What a compliance-grade decision record contains, why post-hoc "explainability" isn't it, and what regulations are starting to expect.

Explanation vs. record

Most AI "explainability" answers the question what might the model have been thinking? — a reconstruction, generated after the fact, with no guaranteed connection to the actual computation. That can be useful for debugging. It is close to worthless in a dispute.
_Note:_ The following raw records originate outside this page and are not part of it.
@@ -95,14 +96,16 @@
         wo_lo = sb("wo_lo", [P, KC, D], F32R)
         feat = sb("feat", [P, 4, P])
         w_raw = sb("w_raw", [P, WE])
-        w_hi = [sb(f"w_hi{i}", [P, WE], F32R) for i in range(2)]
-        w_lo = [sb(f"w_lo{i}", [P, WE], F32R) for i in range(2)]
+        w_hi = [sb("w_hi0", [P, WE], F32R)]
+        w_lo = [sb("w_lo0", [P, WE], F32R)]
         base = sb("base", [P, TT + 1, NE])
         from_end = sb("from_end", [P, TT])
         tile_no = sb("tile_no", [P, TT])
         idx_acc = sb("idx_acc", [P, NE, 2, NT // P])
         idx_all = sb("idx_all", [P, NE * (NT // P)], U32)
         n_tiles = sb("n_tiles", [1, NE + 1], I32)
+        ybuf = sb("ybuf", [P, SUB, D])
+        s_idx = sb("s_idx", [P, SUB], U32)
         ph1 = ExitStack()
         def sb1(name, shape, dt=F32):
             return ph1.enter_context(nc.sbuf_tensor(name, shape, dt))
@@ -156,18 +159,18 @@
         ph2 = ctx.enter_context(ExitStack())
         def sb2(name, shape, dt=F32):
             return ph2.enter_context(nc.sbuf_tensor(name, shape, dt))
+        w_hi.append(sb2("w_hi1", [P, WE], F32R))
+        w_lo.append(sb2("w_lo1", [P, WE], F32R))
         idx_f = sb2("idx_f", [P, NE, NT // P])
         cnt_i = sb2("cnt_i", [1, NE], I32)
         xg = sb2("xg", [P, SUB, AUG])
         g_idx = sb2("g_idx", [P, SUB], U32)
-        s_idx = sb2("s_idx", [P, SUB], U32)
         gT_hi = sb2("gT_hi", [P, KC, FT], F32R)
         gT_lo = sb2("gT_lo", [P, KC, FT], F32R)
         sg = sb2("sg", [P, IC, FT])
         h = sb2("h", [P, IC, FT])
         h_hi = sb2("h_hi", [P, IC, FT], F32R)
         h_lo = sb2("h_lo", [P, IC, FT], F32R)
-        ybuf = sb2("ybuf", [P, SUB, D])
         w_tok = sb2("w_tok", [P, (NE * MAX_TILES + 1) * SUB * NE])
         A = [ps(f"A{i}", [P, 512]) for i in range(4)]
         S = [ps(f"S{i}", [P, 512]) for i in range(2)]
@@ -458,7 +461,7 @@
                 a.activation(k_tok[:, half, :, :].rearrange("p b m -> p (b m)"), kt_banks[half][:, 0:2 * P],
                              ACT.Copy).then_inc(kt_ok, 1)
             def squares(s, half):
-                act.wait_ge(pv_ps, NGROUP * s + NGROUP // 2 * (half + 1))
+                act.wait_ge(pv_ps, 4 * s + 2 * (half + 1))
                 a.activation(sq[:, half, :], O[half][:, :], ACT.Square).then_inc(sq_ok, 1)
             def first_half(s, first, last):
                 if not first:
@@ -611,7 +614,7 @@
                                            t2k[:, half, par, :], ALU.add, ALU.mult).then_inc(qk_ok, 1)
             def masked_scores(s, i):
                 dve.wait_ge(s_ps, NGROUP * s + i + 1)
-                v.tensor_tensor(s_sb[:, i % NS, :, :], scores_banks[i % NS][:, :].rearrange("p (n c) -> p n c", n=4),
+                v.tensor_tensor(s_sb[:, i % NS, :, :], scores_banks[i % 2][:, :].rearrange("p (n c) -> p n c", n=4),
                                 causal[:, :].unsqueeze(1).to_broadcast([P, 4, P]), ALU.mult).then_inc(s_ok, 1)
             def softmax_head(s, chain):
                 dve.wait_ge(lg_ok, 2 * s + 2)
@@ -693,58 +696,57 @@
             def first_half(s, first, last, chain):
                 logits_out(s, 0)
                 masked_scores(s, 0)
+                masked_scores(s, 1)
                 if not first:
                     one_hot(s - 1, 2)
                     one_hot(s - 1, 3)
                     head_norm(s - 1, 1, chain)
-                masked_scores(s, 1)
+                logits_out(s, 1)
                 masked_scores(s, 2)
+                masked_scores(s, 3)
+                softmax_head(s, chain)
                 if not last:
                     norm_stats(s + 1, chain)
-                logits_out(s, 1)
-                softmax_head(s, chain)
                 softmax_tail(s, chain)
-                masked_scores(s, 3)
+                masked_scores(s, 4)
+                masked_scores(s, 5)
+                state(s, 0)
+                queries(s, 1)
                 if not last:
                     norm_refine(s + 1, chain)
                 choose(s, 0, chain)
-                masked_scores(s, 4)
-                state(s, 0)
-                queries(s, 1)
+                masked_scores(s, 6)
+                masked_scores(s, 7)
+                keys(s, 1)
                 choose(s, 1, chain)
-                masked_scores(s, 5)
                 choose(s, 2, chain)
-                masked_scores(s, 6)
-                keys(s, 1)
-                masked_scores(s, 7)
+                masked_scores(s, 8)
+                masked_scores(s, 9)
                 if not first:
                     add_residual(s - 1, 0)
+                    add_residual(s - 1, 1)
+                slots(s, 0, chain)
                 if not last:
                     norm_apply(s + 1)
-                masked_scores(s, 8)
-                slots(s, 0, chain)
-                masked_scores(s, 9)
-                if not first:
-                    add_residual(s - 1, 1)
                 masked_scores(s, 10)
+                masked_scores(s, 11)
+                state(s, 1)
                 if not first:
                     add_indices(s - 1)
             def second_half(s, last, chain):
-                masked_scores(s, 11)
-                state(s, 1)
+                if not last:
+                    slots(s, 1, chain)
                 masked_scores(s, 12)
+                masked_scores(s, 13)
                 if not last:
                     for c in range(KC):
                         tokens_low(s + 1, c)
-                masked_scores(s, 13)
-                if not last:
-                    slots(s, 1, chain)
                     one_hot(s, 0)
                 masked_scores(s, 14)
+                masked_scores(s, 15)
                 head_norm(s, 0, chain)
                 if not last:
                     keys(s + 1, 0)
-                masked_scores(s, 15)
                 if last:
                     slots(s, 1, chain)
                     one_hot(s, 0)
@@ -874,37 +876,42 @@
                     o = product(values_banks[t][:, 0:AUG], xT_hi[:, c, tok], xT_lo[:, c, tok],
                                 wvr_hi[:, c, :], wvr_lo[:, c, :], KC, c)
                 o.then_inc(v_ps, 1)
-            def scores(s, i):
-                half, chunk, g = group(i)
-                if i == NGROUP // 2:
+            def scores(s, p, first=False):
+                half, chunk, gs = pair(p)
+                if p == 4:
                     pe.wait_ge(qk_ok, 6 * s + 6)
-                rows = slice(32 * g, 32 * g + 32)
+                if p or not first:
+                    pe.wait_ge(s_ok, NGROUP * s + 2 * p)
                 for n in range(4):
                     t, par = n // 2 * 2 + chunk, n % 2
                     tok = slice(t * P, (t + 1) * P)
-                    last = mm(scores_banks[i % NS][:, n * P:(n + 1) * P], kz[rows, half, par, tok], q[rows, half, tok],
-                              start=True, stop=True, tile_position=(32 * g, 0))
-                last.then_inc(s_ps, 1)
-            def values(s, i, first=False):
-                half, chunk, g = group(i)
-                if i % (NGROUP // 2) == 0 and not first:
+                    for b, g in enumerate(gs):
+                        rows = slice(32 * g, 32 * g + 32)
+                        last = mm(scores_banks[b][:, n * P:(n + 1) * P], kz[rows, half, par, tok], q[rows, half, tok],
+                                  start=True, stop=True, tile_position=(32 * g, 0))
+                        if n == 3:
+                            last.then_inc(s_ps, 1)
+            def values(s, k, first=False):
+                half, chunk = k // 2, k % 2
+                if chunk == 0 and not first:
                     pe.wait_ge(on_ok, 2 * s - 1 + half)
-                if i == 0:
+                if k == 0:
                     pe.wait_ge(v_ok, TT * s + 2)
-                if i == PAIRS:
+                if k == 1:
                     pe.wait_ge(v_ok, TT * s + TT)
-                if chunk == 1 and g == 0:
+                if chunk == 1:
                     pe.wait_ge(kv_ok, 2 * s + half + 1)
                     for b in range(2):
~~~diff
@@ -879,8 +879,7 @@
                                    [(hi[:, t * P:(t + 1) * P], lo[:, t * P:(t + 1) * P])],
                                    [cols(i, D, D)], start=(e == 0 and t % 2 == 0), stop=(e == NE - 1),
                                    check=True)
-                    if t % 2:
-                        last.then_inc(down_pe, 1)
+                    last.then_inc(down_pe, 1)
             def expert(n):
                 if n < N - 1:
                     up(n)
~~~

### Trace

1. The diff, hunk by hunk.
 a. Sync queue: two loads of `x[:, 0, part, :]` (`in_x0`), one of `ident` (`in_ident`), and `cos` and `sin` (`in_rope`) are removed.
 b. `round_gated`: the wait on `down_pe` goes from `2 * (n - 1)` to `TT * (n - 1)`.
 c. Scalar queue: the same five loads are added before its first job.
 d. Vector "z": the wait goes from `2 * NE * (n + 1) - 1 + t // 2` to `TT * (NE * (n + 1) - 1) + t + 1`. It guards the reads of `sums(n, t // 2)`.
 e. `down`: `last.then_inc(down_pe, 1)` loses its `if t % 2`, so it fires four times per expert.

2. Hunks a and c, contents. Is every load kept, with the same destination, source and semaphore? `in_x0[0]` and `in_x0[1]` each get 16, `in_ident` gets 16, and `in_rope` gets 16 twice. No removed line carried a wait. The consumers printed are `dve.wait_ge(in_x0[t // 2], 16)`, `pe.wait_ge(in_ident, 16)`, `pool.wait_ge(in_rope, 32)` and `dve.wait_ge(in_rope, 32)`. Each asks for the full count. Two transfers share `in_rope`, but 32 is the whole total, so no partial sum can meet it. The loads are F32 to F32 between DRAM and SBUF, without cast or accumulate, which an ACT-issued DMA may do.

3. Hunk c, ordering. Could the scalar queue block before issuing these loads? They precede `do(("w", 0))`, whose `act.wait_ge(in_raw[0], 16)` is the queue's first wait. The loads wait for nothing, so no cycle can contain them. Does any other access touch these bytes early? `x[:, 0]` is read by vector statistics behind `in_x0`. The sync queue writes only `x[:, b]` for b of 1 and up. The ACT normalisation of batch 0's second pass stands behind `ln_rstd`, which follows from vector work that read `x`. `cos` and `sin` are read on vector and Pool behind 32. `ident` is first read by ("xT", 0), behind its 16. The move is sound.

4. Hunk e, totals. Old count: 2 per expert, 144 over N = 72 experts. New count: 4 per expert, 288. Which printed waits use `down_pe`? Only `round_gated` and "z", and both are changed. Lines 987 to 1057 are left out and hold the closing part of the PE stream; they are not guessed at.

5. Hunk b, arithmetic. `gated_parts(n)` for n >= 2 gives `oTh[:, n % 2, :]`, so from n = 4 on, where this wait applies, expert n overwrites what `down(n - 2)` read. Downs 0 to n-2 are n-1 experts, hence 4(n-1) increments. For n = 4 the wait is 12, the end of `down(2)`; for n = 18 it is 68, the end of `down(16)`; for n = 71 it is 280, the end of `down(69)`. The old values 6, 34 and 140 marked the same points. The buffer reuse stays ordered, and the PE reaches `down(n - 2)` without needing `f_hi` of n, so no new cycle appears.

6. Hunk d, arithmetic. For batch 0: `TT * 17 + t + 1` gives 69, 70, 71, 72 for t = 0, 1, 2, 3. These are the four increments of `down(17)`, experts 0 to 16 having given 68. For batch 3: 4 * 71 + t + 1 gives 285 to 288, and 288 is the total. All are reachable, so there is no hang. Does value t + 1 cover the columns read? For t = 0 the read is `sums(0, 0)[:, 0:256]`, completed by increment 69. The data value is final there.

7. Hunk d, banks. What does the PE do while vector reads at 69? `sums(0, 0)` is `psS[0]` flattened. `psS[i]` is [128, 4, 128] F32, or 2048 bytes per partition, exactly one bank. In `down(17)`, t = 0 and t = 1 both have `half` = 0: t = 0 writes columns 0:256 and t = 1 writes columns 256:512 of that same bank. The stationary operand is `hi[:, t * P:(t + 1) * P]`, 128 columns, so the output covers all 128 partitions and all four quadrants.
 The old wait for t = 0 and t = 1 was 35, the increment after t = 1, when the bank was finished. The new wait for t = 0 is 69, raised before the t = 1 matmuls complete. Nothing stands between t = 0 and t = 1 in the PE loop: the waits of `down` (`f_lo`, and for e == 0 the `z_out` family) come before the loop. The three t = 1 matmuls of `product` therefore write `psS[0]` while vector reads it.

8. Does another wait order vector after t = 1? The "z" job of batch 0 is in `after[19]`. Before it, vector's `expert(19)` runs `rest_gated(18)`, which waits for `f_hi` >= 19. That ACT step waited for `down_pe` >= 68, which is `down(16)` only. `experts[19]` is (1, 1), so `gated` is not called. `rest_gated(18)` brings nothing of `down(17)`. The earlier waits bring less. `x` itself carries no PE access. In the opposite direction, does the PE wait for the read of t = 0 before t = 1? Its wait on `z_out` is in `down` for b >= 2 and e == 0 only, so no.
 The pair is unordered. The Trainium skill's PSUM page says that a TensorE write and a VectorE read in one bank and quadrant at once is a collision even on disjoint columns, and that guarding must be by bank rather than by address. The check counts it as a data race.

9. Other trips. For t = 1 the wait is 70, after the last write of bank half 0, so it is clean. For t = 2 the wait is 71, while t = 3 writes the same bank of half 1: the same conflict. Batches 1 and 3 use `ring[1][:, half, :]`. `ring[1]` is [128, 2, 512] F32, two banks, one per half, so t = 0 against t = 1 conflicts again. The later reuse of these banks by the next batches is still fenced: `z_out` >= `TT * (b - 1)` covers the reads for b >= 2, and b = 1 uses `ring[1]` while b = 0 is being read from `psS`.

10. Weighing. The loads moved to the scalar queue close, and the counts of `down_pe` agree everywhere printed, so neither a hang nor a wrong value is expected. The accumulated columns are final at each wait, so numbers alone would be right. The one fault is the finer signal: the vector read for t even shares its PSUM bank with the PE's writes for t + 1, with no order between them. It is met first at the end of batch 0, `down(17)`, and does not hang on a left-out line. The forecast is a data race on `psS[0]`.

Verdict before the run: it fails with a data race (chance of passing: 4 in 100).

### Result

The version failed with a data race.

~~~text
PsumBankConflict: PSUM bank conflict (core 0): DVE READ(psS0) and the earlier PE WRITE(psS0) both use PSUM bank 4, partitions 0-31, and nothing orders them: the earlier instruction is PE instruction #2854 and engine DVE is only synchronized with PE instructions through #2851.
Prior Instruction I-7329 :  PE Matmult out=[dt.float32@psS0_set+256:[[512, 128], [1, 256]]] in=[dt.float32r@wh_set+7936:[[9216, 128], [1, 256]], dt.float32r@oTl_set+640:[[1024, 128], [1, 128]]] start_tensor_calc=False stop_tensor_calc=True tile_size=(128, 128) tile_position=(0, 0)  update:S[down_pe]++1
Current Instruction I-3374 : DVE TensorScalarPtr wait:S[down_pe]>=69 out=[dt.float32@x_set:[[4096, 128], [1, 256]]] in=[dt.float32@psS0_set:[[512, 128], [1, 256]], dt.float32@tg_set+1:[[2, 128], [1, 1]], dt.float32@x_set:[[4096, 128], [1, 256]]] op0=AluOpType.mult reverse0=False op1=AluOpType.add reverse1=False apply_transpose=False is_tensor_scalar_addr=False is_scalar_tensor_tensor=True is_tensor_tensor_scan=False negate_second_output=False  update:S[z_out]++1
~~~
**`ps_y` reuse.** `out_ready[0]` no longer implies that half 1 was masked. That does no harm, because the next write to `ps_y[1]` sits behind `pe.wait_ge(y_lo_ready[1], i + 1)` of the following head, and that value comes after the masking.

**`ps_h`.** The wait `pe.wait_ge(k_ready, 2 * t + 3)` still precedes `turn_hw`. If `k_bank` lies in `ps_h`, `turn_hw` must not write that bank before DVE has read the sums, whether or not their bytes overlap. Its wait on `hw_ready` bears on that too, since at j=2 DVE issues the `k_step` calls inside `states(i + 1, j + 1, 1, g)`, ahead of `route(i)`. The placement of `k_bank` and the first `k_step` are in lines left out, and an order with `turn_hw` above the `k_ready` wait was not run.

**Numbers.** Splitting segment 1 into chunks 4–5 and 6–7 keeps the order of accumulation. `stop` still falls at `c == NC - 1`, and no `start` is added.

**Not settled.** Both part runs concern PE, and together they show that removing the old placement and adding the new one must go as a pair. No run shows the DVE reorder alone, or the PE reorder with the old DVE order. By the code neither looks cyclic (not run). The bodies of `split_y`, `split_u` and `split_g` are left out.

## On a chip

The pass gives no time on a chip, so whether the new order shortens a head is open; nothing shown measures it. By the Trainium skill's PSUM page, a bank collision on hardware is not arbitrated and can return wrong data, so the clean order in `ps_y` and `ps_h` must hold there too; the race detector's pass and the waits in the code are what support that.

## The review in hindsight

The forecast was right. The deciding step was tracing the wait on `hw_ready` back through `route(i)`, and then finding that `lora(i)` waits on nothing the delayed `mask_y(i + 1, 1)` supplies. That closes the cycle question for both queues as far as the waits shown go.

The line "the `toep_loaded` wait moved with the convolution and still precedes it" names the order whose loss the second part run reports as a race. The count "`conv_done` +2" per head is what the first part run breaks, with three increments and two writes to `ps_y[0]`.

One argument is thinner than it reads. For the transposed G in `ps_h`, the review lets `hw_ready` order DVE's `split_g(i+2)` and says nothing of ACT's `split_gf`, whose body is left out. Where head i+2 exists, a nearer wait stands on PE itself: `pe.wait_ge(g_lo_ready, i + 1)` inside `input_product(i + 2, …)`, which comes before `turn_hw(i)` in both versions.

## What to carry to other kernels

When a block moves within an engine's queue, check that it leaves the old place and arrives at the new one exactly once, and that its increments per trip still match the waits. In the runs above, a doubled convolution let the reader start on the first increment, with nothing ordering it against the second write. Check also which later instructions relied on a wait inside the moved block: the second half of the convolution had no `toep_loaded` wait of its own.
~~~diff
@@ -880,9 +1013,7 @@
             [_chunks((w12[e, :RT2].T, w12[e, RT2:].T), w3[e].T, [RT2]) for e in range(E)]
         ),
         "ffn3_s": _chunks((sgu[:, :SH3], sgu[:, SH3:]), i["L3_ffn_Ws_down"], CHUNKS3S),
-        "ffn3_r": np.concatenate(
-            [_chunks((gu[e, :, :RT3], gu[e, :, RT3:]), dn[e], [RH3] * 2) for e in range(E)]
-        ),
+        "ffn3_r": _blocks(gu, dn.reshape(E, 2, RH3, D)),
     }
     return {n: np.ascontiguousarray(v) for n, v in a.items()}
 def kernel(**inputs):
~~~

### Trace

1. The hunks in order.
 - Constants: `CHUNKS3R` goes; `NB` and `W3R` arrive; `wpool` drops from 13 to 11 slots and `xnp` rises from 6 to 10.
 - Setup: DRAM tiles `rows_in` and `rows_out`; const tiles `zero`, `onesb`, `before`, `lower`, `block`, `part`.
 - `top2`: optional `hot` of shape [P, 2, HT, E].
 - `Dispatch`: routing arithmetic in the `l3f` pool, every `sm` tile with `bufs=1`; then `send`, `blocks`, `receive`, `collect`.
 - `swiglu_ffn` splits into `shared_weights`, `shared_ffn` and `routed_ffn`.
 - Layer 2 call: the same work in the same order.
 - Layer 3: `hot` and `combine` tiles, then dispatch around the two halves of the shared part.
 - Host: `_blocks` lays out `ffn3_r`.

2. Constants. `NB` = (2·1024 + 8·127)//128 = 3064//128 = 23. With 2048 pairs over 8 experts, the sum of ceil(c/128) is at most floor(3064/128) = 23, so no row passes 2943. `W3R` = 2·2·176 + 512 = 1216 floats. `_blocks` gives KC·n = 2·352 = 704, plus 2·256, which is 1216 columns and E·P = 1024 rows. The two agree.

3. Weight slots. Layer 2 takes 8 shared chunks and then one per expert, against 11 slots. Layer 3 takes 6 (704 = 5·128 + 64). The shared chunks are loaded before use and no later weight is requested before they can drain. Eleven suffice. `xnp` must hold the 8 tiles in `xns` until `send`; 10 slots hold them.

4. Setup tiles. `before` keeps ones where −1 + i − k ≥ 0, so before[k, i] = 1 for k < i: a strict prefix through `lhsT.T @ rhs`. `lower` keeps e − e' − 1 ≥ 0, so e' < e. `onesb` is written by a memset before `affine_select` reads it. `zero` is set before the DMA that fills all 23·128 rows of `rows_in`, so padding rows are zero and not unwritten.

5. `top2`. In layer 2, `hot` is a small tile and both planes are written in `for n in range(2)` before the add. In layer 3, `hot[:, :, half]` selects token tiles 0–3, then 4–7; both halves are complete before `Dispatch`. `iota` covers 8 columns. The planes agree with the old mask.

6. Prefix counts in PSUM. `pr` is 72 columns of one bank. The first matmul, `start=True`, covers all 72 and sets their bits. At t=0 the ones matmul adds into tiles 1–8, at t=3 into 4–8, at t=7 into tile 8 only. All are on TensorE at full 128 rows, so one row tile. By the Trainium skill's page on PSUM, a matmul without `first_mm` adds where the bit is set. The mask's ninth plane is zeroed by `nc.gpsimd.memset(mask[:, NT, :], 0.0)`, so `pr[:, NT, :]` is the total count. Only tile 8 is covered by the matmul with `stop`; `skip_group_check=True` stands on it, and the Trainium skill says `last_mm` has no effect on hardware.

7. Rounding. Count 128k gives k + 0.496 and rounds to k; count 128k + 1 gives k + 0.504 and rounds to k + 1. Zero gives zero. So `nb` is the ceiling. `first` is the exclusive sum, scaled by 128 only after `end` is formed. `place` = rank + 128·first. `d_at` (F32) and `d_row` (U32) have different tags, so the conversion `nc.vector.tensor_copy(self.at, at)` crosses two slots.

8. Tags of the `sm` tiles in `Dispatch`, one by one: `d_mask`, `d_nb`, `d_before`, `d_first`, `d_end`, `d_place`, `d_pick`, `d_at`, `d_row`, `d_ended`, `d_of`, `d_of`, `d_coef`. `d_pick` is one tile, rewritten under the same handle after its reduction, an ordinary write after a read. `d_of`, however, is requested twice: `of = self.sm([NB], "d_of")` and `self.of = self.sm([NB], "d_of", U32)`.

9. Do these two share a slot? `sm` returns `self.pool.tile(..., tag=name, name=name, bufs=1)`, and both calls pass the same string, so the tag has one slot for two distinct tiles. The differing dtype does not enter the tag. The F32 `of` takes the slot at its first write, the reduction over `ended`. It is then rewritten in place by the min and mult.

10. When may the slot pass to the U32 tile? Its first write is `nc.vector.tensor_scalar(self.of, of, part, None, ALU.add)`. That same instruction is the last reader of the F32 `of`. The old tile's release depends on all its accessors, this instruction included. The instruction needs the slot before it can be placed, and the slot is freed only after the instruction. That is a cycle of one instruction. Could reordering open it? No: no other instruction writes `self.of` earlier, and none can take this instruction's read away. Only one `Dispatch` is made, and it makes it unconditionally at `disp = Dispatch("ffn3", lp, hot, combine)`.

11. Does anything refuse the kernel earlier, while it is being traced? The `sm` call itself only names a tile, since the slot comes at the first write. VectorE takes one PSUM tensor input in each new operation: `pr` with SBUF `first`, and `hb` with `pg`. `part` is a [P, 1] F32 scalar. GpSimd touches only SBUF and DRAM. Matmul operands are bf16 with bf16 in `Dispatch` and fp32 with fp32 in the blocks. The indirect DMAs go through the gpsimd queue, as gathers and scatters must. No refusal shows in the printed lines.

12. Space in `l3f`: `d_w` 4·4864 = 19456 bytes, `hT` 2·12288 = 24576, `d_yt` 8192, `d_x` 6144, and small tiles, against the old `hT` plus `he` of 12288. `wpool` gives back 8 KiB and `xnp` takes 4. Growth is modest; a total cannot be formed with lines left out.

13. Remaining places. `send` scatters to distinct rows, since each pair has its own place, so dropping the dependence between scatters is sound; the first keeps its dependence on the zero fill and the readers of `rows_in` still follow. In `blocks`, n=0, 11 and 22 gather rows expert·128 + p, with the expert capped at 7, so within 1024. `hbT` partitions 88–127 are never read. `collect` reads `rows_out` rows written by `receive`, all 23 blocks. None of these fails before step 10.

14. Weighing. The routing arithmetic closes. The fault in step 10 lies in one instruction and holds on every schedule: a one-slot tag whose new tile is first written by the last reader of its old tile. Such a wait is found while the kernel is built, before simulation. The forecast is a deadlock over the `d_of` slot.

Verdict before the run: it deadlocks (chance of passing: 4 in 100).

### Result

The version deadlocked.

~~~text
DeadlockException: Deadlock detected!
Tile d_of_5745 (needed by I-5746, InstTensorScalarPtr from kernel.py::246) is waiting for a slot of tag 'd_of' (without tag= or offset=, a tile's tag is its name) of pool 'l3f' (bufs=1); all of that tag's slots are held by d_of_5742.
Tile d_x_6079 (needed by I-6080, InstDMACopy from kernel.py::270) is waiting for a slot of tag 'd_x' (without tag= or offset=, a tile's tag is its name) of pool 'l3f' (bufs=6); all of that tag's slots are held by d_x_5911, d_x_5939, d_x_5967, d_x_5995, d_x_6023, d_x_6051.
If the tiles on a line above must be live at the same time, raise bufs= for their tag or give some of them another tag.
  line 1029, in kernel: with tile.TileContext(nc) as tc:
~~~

An audit trail answers a different question: what exactly happened? For an operational decision, a record that can survive a customer dispute, an insurance claim or a regulator's query needs to contain, at minimum:

The trigger — the task or disruption, as received.
The inputs — the facts used, and which versions of which rules were active.
The alternatives — every option considered, with the verdict on each and the specific rule any rejected option violated.
The decision — what was chosen, and on what basis it was preferred.
The authority — which autonomy mode applied, and who approved (or that it executed autonomously under a configured policy).
Immutability — append-only storage, so the record's integrity isn't an honor-system claim.

Why architecture decides whether this is possible

Here's the uncomfortable part: whether you can keep such records is determined by the decision-making architecture, not the logging budget.

If a language model makes the decision, the "basis" of the decision is a distribution over tokens — there is nothing crisp to record. You can log the prompt and the output, but the middle is fog, and the explanation you log is itself generated text.

If a deterministic solver makes the decision over structured facts and versioned rules, the full record falls out naturally: the inputs are enumerable, the verdicts are reproducible, and rejections come with proofs (unsat cores). Logging 100% of decisions with complete reasoning isn't a heroic feature; it's a side effect of the design.

The regulatory direction

The EU AI Act phases in obligations around transparency, human oversight and record-keeping for AI systems, scaled by risk class. Sector rules in transport — driving-time regulation, dangerous-goods (ADR) rules, safety certifications — already demand demonstrable compliance today. The practical reading for operations leaders: any AI that takes or recommends operational actions will increasingly need to show which rule, which fact, which approval on demand.

One operational bonus

Teams that run verified audit trails report an unplanned benefit: the trail becomes the internal arbiter. "Why was it scheduled this way?" stops being an argument between shifts and becomes a lookup. Institutional memory with timestamps beats institutional memory with seniority.